Though it resembles a peaceful rose swirling in the darkness of the cosmos, NGC 3256 is actually the site of a violent clash. This distorted galaxy is the relic of a collision between two spiral galaxies, estimated to have occurred 500 million years ago. Today it is still reeling in the aftermath of this event.

This image, taken with the Wide Field Camera 3 (WFC3) and the Advanced Camera for Surveys (ACS), both installed on the NASA/ESA Hubble Space Telescope, shows the peculiar galaxy NGC 3256. The galaxy is about 100 million light-years from Earth and is the result of a past galactic merger, which created its distorted appearance. As such, NGC 3256 provides an ideal target to investigate starbursts that have been triggered by galaxy mergers. Another image of NGC 3256 was already released in 2008, as part of a collection of interacting galaxies, created for Hubble’s 18th birthday. [Larger images]
Located about 100 million light-years away in the constellation of Vela (The Sails), NGC 3256 is approximately the same size as our Milky Way and belongs to the Hydra-Centaurus Supercluster. It still bears the marks of its tumultuous past in the extended luminous tails that sprawl out around the galaxy, thought to have formed 500 million years ago during the initial encounter between the two galaxies, which today form NGC 3256. These tails are studded with young blue stars, which were born in the frantic but fertile collision of gas and dust.

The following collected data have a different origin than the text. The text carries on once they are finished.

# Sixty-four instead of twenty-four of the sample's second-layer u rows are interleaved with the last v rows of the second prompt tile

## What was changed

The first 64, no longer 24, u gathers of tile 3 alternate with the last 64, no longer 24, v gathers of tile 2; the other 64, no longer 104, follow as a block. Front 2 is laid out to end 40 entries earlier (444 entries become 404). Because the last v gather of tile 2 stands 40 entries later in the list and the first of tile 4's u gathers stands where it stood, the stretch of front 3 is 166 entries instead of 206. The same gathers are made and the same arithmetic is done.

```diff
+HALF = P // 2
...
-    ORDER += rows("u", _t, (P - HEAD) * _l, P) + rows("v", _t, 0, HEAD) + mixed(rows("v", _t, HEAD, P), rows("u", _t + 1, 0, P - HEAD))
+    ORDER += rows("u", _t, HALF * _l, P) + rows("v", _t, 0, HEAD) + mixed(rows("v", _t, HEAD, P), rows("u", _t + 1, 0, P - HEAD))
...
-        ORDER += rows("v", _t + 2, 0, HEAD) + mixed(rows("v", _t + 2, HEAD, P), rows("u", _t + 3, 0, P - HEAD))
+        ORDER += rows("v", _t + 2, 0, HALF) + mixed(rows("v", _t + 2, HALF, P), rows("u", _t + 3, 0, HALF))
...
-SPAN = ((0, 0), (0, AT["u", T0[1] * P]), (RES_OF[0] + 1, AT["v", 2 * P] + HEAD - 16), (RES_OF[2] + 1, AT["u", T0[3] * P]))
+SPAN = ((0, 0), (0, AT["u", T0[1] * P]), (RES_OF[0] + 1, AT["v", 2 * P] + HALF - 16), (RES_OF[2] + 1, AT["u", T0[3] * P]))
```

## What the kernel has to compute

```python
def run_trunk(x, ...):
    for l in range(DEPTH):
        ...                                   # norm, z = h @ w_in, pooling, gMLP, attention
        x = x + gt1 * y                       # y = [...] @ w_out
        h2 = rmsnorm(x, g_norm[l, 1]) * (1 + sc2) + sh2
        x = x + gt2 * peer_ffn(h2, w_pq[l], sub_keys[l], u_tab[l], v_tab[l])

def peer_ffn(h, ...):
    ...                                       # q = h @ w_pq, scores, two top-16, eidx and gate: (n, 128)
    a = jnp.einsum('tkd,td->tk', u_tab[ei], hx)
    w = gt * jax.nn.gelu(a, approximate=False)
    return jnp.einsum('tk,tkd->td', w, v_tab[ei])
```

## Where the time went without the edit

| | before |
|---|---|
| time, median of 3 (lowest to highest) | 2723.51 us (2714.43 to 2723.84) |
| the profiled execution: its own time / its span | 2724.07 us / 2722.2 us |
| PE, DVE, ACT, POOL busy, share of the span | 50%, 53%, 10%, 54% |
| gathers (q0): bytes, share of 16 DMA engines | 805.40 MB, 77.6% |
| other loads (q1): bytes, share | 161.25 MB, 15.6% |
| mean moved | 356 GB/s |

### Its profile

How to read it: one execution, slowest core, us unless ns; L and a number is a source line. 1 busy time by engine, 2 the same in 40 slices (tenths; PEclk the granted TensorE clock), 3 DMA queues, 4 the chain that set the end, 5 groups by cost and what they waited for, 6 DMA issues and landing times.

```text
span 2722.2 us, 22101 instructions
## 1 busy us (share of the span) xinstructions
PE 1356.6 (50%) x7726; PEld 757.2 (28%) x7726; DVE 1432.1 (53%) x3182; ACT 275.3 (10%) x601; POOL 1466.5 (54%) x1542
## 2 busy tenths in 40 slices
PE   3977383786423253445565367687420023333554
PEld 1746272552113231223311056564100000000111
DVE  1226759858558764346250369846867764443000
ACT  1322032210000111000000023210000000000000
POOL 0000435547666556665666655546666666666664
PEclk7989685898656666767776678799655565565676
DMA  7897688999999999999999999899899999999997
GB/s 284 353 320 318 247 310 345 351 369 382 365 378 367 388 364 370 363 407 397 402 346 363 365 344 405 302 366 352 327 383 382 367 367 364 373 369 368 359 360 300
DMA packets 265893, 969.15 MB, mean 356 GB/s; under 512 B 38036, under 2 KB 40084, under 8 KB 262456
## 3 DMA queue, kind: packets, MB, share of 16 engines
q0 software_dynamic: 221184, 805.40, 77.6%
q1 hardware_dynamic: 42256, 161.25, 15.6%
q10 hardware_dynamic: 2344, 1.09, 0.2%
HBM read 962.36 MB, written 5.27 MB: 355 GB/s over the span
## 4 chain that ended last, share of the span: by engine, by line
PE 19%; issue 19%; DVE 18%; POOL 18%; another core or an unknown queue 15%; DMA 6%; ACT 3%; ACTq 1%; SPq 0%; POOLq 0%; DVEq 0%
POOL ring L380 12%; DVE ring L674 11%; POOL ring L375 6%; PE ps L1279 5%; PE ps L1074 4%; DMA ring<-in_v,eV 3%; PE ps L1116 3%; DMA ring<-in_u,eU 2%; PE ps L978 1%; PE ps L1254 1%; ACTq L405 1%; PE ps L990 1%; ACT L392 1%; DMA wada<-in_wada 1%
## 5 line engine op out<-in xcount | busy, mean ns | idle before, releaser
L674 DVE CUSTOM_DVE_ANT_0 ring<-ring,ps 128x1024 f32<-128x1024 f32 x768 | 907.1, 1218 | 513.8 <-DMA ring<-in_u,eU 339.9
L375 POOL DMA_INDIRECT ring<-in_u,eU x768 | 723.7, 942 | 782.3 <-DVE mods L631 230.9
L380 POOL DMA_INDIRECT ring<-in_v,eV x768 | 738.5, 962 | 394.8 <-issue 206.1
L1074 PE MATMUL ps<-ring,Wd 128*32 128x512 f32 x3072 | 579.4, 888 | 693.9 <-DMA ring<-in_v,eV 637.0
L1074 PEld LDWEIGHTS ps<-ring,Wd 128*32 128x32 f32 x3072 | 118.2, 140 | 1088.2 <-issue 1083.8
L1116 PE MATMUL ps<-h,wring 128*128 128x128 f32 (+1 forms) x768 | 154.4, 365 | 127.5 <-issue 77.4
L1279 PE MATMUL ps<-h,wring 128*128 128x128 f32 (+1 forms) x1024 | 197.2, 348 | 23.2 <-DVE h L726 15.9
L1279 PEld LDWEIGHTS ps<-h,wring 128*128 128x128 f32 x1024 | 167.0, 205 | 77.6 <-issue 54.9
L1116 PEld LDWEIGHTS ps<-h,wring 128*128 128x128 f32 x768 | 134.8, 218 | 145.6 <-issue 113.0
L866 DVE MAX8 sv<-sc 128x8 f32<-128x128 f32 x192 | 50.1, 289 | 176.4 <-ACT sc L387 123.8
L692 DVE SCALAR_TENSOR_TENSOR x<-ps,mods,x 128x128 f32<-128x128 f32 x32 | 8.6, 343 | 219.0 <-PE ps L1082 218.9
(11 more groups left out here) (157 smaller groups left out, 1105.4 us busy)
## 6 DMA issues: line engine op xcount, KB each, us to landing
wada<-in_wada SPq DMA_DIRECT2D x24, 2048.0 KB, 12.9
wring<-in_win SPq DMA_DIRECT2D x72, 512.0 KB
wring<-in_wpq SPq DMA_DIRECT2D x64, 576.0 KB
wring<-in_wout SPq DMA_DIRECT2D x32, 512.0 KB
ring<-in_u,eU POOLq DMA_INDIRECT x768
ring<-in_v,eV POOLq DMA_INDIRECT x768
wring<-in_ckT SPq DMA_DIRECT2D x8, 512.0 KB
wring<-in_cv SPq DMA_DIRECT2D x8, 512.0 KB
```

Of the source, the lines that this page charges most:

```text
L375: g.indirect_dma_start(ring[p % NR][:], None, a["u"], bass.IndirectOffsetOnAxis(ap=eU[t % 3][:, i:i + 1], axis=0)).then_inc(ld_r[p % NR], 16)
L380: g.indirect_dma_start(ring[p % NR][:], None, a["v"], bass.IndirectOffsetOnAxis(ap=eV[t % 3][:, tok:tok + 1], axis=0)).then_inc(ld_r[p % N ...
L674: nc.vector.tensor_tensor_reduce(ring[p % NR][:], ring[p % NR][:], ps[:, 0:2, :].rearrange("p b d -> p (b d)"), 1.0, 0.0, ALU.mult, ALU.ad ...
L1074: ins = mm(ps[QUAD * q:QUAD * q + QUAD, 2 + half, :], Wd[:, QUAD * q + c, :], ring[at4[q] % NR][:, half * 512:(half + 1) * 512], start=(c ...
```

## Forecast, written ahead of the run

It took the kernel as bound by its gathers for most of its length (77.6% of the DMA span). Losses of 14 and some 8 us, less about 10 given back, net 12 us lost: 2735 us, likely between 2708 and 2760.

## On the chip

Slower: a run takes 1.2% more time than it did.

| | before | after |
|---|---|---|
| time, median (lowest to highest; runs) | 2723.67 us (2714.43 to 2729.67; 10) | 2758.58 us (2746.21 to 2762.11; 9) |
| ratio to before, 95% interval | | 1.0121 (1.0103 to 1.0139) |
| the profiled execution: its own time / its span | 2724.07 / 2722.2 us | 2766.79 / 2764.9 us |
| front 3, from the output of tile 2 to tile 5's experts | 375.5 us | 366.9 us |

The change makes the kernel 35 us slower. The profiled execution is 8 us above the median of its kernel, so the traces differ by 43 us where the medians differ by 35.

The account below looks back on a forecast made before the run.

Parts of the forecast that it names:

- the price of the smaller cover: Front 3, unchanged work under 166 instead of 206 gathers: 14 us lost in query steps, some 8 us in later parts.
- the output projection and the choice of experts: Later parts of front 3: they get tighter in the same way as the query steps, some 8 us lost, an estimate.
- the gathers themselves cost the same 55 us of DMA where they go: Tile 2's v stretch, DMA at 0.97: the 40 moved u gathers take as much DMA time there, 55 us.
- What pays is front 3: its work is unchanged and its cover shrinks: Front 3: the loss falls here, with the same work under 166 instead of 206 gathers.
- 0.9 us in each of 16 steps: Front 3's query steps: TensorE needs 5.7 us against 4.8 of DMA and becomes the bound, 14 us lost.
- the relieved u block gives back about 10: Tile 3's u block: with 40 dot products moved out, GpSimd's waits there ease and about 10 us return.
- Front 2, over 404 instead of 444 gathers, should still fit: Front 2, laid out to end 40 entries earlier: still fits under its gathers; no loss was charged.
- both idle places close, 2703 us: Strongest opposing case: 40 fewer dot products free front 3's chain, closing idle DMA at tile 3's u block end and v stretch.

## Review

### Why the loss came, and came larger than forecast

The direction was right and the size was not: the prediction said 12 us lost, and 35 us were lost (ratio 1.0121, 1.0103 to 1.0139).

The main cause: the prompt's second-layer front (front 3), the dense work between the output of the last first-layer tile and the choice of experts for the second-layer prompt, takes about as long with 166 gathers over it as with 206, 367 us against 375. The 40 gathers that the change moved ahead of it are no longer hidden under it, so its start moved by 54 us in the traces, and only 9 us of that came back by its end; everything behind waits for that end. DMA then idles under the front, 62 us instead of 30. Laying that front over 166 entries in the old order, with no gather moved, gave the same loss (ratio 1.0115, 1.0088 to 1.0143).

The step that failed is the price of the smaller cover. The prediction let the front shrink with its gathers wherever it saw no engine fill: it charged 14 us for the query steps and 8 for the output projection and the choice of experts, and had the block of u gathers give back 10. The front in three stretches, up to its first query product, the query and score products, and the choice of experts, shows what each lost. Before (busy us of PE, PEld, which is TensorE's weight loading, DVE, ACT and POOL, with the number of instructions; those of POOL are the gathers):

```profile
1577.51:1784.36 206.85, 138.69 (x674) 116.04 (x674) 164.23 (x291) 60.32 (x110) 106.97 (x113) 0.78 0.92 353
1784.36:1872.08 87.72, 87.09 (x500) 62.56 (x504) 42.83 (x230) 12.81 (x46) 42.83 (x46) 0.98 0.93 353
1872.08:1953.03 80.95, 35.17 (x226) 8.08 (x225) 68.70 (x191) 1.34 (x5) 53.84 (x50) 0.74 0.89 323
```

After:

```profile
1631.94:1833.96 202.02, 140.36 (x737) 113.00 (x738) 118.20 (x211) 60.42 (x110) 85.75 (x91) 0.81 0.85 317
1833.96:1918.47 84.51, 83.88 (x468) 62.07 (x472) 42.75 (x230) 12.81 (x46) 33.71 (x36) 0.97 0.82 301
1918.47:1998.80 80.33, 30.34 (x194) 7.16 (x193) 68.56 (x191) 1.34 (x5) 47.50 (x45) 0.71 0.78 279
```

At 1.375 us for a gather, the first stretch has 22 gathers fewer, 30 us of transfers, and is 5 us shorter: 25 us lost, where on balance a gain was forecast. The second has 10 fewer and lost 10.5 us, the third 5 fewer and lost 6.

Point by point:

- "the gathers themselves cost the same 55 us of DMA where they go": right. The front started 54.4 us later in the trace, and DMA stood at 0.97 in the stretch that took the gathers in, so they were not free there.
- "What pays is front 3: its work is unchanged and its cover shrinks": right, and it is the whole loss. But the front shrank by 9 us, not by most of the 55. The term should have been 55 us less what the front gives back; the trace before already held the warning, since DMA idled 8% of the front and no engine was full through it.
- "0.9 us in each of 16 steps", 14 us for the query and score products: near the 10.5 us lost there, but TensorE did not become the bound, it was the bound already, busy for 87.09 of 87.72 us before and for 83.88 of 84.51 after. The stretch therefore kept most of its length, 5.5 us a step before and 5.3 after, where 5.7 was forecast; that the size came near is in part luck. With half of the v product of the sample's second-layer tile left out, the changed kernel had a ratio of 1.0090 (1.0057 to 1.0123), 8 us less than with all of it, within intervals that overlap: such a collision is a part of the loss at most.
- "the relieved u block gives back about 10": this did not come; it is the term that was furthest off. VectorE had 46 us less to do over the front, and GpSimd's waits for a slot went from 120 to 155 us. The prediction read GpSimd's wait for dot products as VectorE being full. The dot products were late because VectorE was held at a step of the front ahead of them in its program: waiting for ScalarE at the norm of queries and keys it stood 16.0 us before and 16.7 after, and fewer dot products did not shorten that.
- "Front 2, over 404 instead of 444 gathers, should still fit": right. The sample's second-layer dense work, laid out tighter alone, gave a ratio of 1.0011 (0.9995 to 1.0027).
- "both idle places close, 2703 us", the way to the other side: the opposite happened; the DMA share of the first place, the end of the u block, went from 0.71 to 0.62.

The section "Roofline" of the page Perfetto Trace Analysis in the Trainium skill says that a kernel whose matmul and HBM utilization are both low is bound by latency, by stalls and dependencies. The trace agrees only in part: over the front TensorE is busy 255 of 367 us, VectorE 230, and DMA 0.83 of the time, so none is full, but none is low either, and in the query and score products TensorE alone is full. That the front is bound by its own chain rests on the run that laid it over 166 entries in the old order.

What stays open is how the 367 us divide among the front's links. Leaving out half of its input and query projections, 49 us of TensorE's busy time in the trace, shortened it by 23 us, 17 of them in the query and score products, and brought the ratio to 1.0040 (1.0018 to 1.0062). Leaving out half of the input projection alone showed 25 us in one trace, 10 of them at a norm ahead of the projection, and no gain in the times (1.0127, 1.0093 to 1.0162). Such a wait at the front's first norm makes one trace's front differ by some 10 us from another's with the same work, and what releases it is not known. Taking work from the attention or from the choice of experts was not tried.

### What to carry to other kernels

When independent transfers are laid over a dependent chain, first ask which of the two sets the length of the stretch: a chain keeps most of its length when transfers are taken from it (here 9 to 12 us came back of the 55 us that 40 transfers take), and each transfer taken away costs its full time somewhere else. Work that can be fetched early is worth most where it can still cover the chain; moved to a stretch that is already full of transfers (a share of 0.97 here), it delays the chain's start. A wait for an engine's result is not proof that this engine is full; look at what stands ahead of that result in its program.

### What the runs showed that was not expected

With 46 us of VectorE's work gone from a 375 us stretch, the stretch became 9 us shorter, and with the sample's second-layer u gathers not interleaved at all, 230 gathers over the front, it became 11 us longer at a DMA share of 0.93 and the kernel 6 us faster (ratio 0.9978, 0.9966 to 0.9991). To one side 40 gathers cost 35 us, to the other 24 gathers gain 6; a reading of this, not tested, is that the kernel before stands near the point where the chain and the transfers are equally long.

When two galaxies merge, individual stars rarely collide because they are separated by such enormous distances, but the gas and dust of the galaxies do interact — with spectacular results. The brightness blooming in the centre of NGC 3256 gives away its status as a powerful starburst galaxy, host to vast amounts of infant stars born into groups and clusters. These stars shine most brightly in the far infrared, making NGC 3256 exceedingly luminous in this wavelength domain. Because of this radiation, it is classified as a Luminous Infrared Galaxy.

NGC 3256 has been the subject of much study due to its luminosity, its proximity, and its orientation: astronomers observe its face-on orientation, that shows the disc in all its splendour. NGC 3256 provides an ideal target to investigate starbursts that have been triggered by galaxy mergers. It holds particular promise to further our understanding of the properties of young star clusters in tidal tails.

As well as being lit up by over 1000 bright star clusters, the central region of NGC 3256 is also home to crisscrossing threads of dark dust and a large disc of molecular gas spinning around two distinct nuclei — the relics of the two original galaxies. One nucleus is largely obscured, only unveiled in infrared, radio and X-ray wavelengths.

These two initial galaxies were gas-rich and had similar masses, as they seem to be exerting roughly equal influence on each other. Their spiral disks are no longer distinct, and in a few hundred million years time, their nuclei will also merge and the two galaxies will likely become united as a large elliptical galaxy.

NGC 3256 was previously imaged through fewer filters by the NASA/ESA Hubble Space Telescope as part of a large collection of 59 images of merging galaxies, released for Hubble’s 18th anniversary on 24th April 2008.